Categorie: Cronaca

ESCLUSIVO – Ecco cosa rivelano le autopsie sul Covid al Sacco e a Bergamo. Ma lo Stato le frenava

di Giuseppe Olivieri – “I nostri dati supportano l’ipotesi proposta negli studi clinici che COVID-19 è complicato da coagulopatia e trombosi”.

Fino ad oggi l’infodemia che si è scatenata subito dopo la diffusione del Sars Cov2 aveva provocato, e tuttora provoca, la diffusione di notizie troppo spesso contraddittorie.

“The Lancet” ha appena pubblicato uno studio che ufficialmente conferma le indiscrezioni che erano emerse dopo l’esecuzione delle prime autopsie eseguite su soggetti deceduti a causa della Covid 19.

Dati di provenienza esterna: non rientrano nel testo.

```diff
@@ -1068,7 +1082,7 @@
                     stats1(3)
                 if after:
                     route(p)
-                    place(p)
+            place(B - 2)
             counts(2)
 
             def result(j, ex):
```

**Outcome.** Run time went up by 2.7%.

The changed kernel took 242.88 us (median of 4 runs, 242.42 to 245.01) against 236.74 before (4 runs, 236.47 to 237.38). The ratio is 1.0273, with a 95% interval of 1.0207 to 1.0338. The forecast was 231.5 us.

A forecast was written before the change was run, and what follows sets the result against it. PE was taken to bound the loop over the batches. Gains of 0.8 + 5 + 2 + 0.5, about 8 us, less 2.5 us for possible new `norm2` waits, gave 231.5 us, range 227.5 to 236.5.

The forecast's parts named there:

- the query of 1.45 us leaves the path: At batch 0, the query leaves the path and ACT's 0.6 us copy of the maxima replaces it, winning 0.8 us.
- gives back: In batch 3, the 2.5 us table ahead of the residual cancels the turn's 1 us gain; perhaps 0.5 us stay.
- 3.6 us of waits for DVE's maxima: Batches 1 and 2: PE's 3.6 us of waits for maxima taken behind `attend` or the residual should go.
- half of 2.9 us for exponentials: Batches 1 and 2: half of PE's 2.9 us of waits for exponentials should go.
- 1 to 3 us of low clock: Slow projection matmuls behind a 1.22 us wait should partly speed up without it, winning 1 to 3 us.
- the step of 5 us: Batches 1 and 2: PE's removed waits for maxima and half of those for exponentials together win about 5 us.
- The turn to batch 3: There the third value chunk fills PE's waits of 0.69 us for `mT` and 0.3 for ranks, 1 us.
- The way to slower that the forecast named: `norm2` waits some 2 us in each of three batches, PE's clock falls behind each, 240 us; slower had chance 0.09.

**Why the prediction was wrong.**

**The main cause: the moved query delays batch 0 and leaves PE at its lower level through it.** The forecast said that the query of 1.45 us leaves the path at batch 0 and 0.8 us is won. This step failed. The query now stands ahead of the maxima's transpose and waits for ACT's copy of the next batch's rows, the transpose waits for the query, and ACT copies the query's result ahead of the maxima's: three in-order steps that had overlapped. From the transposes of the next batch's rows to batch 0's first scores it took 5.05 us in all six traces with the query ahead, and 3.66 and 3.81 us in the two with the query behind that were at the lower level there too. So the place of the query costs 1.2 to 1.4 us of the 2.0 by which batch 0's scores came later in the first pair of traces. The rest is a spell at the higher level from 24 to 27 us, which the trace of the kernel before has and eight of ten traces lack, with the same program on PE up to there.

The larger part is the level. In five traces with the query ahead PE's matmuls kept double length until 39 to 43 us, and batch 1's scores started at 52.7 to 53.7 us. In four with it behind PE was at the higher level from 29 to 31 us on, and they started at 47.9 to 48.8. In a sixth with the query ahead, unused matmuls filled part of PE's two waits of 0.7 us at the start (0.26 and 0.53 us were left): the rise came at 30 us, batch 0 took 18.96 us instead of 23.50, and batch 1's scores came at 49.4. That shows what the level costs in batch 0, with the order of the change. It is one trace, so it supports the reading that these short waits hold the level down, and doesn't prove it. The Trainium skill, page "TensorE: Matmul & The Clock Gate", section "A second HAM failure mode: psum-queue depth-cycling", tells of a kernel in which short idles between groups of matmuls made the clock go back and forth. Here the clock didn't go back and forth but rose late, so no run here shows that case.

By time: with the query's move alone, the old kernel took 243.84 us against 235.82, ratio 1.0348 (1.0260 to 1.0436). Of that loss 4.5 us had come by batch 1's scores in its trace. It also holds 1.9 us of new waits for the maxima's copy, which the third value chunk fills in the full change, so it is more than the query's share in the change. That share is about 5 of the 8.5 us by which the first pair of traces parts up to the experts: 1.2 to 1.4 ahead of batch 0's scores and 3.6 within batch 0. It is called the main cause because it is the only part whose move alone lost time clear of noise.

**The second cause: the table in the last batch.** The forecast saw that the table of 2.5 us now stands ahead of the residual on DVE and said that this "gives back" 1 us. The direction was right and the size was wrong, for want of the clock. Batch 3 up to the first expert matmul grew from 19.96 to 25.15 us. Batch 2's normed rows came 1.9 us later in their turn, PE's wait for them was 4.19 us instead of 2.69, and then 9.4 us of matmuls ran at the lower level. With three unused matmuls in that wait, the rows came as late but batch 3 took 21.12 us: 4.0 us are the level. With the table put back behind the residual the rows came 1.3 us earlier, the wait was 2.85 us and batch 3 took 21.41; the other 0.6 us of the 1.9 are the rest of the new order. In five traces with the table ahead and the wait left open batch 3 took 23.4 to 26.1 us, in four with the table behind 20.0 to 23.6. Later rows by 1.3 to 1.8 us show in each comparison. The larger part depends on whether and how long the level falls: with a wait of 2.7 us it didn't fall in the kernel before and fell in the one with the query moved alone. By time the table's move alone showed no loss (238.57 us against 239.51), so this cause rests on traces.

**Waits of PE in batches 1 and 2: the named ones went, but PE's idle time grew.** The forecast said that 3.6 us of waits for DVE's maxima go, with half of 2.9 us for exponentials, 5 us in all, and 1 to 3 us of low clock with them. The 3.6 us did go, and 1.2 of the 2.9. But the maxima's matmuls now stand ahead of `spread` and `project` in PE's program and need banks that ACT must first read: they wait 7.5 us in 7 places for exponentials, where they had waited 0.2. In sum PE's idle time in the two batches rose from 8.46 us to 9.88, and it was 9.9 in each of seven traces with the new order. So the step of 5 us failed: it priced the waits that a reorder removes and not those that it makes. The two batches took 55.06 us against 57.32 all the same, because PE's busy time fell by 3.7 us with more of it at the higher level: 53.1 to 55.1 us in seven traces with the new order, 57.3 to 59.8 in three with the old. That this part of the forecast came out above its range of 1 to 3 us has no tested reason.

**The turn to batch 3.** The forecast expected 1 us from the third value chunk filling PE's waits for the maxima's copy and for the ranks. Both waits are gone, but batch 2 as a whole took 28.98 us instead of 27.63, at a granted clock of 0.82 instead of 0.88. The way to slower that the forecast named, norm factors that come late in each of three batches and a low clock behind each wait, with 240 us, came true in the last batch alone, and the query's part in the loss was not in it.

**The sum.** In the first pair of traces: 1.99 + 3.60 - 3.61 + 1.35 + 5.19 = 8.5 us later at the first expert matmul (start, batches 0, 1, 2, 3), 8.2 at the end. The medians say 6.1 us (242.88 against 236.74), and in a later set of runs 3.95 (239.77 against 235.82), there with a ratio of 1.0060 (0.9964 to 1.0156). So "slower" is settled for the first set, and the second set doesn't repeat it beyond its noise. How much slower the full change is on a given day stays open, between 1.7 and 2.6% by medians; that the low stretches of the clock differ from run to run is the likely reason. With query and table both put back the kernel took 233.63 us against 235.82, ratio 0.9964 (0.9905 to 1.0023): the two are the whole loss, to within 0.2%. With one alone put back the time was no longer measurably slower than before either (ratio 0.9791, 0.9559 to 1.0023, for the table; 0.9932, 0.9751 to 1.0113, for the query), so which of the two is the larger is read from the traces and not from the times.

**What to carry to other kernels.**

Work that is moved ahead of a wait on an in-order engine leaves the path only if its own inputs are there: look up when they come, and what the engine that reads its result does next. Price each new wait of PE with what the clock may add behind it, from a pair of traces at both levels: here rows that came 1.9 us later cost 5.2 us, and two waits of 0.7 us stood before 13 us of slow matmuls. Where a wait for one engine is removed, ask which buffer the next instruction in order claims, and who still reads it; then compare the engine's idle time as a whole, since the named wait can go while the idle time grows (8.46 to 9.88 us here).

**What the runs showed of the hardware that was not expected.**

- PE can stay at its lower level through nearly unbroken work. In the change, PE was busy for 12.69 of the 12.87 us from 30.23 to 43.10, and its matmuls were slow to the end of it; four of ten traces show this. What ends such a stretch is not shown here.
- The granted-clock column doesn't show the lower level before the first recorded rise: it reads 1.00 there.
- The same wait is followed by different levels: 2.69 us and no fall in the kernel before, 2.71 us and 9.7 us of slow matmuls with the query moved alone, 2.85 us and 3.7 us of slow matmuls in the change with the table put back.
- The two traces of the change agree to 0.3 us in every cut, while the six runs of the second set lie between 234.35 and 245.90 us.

I due centri di riferimento protagonisti della raccolta e dell’analisi dei dati sono l’ospedale Luigi Sacco di Milano (20 autopsie) e l’ospedale Papa Giovanni XXIII di Bergamo (18 autopsie). Qui sono stati analizzati istologicamente campioni di tessuto polmonare prelevati da pazienti deceduti tra il 29 febbraio e il 24 marzo 2020. E’ importante segnalare questo intervallo temporale, in quanto è antecedente la circolare n. 15280 del 2 maggio scorso emessa dal Ministero della Salute, in cui si esplicitava che “durante tutto il periodo della fase emergenziale non si dovrebbe provvedere all’esecuzione ad autopsie o riscontri diagnostici nei casi conclamati di Covid 19, sia se deceduti in corso di ricovero presso un reparto ospedaliero sia se deceduti presso il proprio domicilio.”

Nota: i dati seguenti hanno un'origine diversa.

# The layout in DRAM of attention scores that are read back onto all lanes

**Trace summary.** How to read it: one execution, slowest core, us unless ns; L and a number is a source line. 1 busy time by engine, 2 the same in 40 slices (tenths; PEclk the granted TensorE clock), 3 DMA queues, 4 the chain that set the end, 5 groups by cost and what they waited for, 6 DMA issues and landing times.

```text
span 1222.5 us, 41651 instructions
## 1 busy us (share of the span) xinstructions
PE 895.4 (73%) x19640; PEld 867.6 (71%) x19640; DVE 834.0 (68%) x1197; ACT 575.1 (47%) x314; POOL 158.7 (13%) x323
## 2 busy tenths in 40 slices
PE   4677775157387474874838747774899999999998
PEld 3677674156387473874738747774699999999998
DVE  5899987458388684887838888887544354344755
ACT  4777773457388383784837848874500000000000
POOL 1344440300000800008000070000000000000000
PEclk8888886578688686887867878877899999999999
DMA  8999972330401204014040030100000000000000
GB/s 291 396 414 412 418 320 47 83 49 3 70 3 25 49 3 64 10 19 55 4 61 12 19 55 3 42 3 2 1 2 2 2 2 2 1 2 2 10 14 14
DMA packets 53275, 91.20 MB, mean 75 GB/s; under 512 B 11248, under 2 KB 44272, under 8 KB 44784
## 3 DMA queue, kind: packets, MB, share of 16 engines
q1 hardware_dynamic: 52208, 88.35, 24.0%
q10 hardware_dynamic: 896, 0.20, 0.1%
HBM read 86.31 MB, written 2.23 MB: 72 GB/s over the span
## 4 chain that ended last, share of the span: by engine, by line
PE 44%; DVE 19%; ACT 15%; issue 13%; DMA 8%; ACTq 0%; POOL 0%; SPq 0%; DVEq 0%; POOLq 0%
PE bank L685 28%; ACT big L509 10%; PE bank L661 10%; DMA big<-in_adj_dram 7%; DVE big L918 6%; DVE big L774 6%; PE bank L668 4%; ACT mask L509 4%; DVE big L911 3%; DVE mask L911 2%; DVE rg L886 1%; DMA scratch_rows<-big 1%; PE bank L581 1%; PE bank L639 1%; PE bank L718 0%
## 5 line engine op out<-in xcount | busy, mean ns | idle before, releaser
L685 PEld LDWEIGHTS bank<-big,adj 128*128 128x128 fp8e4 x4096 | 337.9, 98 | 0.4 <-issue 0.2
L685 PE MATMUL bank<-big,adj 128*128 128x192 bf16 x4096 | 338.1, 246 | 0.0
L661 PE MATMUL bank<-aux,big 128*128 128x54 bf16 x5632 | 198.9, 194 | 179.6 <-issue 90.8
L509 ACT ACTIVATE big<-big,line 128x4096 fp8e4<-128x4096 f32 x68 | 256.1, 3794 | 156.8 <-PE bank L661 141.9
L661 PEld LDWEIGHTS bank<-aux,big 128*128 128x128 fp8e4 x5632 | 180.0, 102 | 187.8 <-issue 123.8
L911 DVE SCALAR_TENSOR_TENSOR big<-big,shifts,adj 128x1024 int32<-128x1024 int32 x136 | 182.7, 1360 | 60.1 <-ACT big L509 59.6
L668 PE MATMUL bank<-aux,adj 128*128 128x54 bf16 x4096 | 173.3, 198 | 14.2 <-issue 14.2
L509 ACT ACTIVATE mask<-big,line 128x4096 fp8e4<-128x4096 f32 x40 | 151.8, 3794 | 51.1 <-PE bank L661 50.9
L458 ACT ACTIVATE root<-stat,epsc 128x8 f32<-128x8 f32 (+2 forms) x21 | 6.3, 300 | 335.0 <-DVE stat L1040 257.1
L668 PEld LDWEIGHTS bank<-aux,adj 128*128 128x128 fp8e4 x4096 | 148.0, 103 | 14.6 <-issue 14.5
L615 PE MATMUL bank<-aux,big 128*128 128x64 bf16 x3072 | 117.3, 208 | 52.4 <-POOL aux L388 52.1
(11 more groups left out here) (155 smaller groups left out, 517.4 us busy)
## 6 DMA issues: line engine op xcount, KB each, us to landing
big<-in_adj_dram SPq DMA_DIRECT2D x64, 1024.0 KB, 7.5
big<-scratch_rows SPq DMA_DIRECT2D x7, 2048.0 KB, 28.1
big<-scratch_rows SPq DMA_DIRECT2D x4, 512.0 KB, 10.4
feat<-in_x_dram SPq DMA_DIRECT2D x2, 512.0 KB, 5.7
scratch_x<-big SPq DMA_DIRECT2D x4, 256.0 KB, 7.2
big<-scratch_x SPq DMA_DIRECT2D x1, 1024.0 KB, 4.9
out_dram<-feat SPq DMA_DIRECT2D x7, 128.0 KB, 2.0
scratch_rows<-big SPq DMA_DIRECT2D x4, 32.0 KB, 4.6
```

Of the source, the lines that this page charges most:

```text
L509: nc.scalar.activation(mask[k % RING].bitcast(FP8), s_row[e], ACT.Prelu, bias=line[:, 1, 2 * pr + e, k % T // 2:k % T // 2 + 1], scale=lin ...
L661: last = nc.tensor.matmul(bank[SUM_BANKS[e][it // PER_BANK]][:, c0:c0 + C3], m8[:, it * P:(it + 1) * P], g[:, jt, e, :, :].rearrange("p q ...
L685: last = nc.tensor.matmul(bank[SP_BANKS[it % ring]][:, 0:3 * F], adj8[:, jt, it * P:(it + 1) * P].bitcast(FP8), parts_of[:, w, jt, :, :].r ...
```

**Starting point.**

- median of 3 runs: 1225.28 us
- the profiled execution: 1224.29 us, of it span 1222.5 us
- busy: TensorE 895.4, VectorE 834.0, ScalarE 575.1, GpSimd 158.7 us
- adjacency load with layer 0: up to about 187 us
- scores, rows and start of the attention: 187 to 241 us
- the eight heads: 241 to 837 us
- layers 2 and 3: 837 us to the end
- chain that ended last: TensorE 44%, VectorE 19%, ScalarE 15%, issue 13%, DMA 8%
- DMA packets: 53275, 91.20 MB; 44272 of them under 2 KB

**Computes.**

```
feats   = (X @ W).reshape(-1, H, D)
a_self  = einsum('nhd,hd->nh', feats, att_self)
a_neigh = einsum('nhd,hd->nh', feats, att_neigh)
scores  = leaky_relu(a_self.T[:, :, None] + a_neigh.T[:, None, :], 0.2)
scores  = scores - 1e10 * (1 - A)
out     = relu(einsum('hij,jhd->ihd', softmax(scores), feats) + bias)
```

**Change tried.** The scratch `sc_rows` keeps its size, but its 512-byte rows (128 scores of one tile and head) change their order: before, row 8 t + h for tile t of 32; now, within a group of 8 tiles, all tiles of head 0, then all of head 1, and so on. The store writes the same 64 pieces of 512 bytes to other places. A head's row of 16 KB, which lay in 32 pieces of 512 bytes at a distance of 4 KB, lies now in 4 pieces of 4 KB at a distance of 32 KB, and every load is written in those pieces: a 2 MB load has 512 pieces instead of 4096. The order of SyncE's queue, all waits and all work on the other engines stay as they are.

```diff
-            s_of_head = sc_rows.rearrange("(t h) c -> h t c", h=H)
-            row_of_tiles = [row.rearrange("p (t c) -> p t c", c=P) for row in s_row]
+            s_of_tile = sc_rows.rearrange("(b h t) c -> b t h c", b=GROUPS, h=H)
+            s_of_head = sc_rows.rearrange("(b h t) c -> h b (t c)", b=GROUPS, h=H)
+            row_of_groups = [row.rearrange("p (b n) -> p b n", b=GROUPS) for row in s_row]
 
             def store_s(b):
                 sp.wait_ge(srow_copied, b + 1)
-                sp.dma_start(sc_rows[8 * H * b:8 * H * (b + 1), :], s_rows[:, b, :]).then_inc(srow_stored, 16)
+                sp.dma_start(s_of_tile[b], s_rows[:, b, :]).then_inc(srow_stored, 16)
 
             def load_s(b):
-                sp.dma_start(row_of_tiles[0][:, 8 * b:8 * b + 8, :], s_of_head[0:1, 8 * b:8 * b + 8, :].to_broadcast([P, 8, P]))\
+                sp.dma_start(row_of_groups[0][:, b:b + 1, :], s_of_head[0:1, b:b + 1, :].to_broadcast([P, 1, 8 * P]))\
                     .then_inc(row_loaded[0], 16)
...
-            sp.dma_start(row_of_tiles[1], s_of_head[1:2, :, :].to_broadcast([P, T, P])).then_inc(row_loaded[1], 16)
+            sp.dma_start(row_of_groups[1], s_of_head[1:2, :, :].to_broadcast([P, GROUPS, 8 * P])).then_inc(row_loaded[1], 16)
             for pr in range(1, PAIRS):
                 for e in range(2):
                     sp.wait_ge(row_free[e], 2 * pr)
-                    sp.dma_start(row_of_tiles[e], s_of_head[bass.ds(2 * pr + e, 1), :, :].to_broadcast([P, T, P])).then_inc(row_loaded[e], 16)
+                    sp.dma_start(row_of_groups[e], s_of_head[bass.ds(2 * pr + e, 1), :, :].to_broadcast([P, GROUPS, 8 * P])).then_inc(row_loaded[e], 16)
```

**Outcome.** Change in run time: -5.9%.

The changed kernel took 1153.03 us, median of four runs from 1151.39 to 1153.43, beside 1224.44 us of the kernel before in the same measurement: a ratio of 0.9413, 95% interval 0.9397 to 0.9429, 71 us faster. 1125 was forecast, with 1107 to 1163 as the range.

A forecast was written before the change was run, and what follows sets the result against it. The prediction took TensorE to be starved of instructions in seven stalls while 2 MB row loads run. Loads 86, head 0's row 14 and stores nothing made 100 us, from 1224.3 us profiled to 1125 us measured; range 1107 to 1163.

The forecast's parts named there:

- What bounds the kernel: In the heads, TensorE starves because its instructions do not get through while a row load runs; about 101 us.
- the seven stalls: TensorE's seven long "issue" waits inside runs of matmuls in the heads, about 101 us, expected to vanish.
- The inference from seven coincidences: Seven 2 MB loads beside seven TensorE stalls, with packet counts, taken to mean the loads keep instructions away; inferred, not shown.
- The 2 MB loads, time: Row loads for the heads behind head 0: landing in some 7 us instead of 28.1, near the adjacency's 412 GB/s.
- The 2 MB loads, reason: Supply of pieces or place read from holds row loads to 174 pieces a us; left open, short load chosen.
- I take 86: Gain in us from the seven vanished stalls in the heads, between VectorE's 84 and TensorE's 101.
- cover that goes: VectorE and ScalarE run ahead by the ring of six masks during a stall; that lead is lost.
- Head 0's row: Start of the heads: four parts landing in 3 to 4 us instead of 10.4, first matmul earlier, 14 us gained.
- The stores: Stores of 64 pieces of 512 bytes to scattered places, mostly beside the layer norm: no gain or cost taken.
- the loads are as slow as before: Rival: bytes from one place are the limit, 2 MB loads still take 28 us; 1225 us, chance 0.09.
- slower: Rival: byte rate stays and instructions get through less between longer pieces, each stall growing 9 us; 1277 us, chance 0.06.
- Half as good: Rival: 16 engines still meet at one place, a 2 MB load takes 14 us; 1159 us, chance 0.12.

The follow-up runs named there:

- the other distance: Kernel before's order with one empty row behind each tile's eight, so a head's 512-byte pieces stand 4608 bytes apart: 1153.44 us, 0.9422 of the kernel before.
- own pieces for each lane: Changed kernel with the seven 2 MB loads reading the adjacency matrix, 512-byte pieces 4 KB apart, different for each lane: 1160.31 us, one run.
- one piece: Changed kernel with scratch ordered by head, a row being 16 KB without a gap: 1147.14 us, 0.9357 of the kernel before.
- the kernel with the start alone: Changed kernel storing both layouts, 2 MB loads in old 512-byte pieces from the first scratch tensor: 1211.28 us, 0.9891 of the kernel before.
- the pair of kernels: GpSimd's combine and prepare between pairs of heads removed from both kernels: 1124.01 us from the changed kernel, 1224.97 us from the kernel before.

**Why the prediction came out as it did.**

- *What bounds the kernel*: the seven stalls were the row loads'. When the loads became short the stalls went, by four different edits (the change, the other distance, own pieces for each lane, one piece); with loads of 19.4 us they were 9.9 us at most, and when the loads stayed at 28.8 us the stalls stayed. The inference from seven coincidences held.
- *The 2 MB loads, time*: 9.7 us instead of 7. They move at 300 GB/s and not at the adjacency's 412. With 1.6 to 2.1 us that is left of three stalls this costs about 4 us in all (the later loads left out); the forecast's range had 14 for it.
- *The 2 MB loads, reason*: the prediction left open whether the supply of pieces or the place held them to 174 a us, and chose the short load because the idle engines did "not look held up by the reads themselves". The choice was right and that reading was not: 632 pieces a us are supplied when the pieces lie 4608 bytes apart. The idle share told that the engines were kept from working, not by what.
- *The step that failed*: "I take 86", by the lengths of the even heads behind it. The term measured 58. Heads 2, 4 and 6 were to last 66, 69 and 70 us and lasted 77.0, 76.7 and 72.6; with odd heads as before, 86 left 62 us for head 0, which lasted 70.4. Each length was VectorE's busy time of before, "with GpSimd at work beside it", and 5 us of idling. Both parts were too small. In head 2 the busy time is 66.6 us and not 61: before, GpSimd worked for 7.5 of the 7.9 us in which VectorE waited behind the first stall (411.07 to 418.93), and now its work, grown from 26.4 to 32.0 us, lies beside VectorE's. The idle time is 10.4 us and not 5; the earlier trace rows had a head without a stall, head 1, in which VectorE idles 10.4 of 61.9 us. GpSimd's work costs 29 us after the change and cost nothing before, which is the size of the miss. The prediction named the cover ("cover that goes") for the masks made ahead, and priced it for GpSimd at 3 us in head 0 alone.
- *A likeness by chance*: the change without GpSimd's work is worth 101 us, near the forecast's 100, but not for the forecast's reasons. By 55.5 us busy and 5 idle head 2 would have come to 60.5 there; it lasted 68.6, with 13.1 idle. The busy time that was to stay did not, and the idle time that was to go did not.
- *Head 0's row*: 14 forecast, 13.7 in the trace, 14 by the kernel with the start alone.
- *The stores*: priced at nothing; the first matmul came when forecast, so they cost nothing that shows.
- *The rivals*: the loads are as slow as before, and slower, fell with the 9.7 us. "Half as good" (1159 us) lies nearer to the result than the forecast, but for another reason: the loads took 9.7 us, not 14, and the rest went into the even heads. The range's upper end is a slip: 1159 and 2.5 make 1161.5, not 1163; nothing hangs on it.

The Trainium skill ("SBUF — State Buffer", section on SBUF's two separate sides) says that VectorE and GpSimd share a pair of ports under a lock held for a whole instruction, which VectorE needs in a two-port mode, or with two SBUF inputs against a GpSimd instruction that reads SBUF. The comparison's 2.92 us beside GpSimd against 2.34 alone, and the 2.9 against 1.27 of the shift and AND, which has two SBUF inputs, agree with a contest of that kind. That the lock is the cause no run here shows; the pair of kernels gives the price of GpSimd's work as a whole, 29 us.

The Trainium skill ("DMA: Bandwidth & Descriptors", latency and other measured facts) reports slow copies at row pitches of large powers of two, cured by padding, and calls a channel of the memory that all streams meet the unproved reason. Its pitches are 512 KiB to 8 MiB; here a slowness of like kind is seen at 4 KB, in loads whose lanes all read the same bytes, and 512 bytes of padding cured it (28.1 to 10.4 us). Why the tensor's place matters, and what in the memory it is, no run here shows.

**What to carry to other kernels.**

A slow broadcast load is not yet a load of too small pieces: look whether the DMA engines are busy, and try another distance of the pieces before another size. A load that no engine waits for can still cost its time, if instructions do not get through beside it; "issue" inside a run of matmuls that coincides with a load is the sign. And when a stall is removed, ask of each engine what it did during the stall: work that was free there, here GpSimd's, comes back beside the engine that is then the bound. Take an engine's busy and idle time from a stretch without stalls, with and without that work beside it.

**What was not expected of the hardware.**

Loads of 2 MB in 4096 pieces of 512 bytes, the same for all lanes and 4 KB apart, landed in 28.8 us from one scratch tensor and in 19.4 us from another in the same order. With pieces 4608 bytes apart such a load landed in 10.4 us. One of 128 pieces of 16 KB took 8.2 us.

“I pazienti erano 33 uomini e cinque donne, con un’età media di 69 anni (range 32-86). Il tempo trascorso nell’unità di terapia intensiva o nel reparto medico intermedio (terapia subintensiva) variava da 1 giorno a 23 giorni (media 7 giorni). Per quanto riguarda le comorbilità passate, erano disponibili dati per 31 pazienti: nove (29%) avevano il diabete, 18 (58%) avevano ipertensione, quattro (13%) avevano tumori maligni, 11 (35%) avevano disturbi cardiovascolari e tre (10% ) presentava lievi disturbi polmonari ostruttivi cronici.”

Al momento del ricovero, tutti i pazienti presentavano caratteristiche cliniche e radiologiche di polmonite interstiziale.

Accanto al previsto danno alveolare diffuso, trombi piastrinici-fibrinici in piccoli vasi arteriosi (<1 mm di diametro) sono stati trovati in 33 (87%) casi. “Per questi motivi, l’uso di anticoagulanti è stato suggerito per essere potenzialmente benefico in pazienti con COVID-19 grave, anche a causa delle loro proprietà anti-infiammatorie”.

“Nonostante il basso numero di casi valutati, questi risultati potrebbero suggerire che il virus rimane nel tessuto polmonare per molti giorni, anche se in piccole quantità, e potrebbe innescare il meccanismo che porta al danno polmonare e lo fa progredire”.

Nonostante questo studio risulti ad oggi il ​​più vasto a livello europeo relativamente alle analisi autoptiche di tessuti polmonari in soggetti deceduti per COVID-19, esso risulta limitato dall’assenza di controlli.  La Sindrome da distress respiratorio acuto (ARDS), che è la manifestazione clinica rilevata nei casi più gravi, è comune ad altre infezioni polmonari: l’obiettivo futuro dichiarato dagli autori è una comparazione approfondita tra i rilievi emersi da Covid 19 e quelli evidenziabili in altre forme di polmonite nelle future analisi scientifiche.